Clean Yield Asset Management, the US SRI firm, has withdrawn a shareholder proposal on the supply chain impact on deforestation and the company’s plans to mitigate its risks at chemicals giant Du Pont, according to documents lodged with the Securities and Exchange Commission (SEC). Clean Yield, which had filed the motion on behalf of J. Bruce Bell, had failed to provide to sufficient provide proof of share ownership. “With or without a proposal on the ballot, we hope that DuPont will be open to conversation concerning the feasibility of the ideas presented in proposal,” said Shelley Alpern, Clean Yield’s Director of Social Research & Shareholder Advocacy in a letter to Du Pont’s 
Corporate Secretary Erik Hoover.

Separately, Alpern – a long-time shareholder activist who was previously with Trillium Asset Management – has argued in a blog entitled ‘Talking to the Hand’ that investor engagement with fossil fuel companies is not preferable to divestment. It is time, she argues, for investors to “shake off their cognitive dissonance” and admit that fossil fuel companies’ business model has to be abandoned. She writes: “My takeaway from these efforts, along with a lingering concussion from too much cranial contact with brick walls, is that the time for polite conversation is over.” Investors can still own a small shareholding to have a “seat at the table” while being mostly divested from the companies, she argues.

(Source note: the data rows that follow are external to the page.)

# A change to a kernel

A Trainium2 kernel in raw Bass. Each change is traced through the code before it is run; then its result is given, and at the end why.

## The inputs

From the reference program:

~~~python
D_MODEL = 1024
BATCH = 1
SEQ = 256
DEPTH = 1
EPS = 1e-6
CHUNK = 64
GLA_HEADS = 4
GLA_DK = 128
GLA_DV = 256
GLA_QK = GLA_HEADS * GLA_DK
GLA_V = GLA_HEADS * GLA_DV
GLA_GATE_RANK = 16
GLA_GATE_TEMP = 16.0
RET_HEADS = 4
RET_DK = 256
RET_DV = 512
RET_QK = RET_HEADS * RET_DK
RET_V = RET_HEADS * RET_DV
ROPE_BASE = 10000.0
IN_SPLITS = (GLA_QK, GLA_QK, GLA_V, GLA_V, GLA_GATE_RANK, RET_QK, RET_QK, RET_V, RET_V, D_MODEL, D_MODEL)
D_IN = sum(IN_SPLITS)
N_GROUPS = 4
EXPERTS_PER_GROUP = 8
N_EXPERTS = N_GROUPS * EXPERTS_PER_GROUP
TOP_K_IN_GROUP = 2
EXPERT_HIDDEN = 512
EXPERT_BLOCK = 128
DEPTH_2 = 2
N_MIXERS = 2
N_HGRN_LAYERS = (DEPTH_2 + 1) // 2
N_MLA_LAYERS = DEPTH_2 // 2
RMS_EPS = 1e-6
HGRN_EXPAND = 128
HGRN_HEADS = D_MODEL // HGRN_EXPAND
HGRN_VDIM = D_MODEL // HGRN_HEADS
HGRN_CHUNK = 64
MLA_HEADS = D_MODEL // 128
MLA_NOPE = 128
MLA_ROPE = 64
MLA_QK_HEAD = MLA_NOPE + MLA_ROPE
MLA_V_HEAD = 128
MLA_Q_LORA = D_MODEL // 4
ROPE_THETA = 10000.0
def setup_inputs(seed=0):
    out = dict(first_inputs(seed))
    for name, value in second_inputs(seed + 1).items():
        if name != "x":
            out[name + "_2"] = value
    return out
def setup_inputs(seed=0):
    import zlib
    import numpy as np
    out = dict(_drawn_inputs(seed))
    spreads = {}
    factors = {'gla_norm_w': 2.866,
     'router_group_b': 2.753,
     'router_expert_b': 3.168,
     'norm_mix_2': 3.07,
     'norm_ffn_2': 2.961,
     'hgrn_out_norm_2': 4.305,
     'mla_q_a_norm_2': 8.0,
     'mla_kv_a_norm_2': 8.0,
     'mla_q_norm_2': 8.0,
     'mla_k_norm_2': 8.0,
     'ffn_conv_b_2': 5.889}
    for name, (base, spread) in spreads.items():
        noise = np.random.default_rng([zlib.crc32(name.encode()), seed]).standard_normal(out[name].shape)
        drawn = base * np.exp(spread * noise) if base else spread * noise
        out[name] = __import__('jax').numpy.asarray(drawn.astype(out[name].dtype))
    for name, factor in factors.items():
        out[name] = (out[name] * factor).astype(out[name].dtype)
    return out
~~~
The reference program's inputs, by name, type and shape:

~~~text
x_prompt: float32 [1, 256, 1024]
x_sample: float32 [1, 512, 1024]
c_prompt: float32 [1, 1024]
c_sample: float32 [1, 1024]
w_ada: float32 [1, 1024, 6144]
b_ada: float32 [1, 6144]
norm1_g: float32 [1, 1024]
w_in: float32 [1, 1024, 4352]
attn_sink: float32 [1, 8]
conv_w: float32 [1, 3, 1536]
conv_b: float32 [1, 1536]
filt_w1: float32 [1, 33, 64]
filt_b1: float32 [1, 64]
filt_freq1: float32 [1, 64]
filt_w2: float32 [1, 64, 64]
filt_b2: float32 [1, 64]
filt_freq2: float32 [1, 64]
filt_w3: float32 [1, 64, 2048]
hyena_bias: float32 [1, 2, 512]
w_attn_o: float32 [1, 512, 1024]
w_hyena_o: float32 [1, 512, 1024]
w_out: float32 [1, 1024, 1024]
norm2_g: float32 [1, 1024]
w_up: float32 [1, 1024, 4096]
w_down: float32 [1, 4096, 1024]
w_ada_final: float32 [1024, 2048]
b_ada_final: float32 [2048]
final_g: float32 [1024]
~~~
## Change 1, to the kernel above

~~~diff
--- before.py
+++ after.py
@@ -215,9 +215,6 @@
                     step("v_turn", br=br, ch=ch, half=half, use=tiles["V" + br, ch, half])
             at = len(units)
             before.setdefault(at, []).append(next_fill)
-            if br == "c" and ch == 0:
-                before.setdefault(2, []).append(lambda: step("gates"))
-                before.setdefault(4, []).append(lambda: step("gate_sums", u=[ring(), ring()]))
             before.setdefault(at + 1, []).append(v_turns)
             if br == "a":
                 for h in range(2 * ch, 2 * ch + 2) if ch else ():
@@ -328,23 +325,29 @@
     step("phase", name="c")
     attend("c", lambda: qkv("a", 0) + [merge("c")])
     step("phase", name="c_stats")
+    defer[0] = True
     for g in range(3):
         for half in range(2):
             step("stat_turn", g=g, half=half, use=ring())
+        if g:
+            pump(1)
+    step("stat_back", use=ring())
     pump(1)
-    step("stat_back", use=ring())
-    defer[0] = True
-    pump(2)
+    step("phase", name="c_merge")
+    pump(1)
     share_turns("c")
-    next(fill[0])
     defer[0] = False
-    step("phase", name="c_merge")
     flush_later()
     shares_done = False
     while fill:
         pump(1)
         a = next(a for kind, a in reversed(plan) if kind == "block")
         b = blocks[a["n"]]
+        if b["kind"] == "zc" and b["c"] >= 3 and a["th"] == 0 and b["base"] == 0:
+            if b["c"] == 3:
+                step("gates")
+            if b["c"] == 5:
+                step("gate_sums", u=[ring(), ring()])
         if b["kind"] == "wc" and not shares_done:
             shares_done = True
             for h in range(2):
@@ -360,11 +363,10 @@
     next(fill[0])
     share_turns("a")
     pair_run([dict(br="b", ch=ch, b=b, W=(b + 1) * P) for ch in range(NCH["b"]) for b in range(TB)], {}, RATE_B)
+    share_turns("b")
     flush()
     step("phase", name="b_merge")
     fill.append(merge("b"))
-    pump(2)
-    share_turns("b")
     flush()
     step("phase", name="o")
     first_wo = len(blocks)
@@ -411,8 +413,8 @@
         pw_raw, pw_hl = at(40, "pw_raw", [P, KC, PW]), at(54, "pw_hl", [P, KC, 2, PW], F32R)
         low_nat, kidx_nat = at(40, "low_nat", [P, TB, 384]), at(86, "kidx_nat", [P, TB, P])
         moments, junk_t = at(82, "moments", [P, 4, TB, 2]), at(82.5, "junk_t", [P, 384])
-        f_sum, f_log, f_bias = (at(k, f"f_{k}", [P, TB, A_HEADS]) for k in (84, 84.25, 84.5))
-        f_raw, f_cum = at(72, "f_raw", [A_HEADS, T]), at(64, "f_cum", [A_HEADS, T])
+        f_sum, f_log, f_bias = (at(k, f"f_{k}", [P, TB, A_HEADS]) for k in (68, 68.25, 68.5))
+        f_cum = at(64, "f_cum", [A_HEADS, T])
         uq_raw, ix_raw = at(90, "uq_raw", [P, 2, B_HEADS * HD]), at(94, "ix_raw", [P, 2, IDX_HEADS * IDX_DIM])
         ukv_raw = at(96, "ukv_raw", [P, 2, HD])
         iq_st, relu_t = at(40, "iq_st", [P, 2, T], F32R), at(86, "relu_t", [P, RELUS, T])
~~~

Around one-third of so-called “independent board directors” at the 50 firms comprising the STOXX 50 equity index has had prior organisational ties with management executives at those firms, a new study from SONEAN, a Germany-based consultancy, has found. In its study, SONEAN identified 121 independent directors at the STOXX firms. Of this group, it said 38 have had at least two organisational ties with STOXX 50 managers (e.g. through university or a prior job). As a result, there is a big question mark about how independent these directors truly are, SONEAN said. A spokesman for the EU business lobby Business Europe declined to comment. In light of its findings, SONEAN has recommended to the OECD that listed companies disclose the social connections between board directors and management to provide greater transparency for investors.

Calvert Investment Management, the $13.5bn US SRI investor, has withdrawn a shareholder proposal on ‘big data’ at banking giant Wells Fargo, according to SEC documents. The motion would have called for the bank to publish a report on the board’s and the company’s approaches to identifying and managing civil rights risks related to the company’s “collection and use of big data”. Companies’ potential violation of rights is notable from social and political perspectives, but also is a matter of shareholder concern, as a possible driver of litigation, reputational damage, and negative business impacts, Calvert had argued.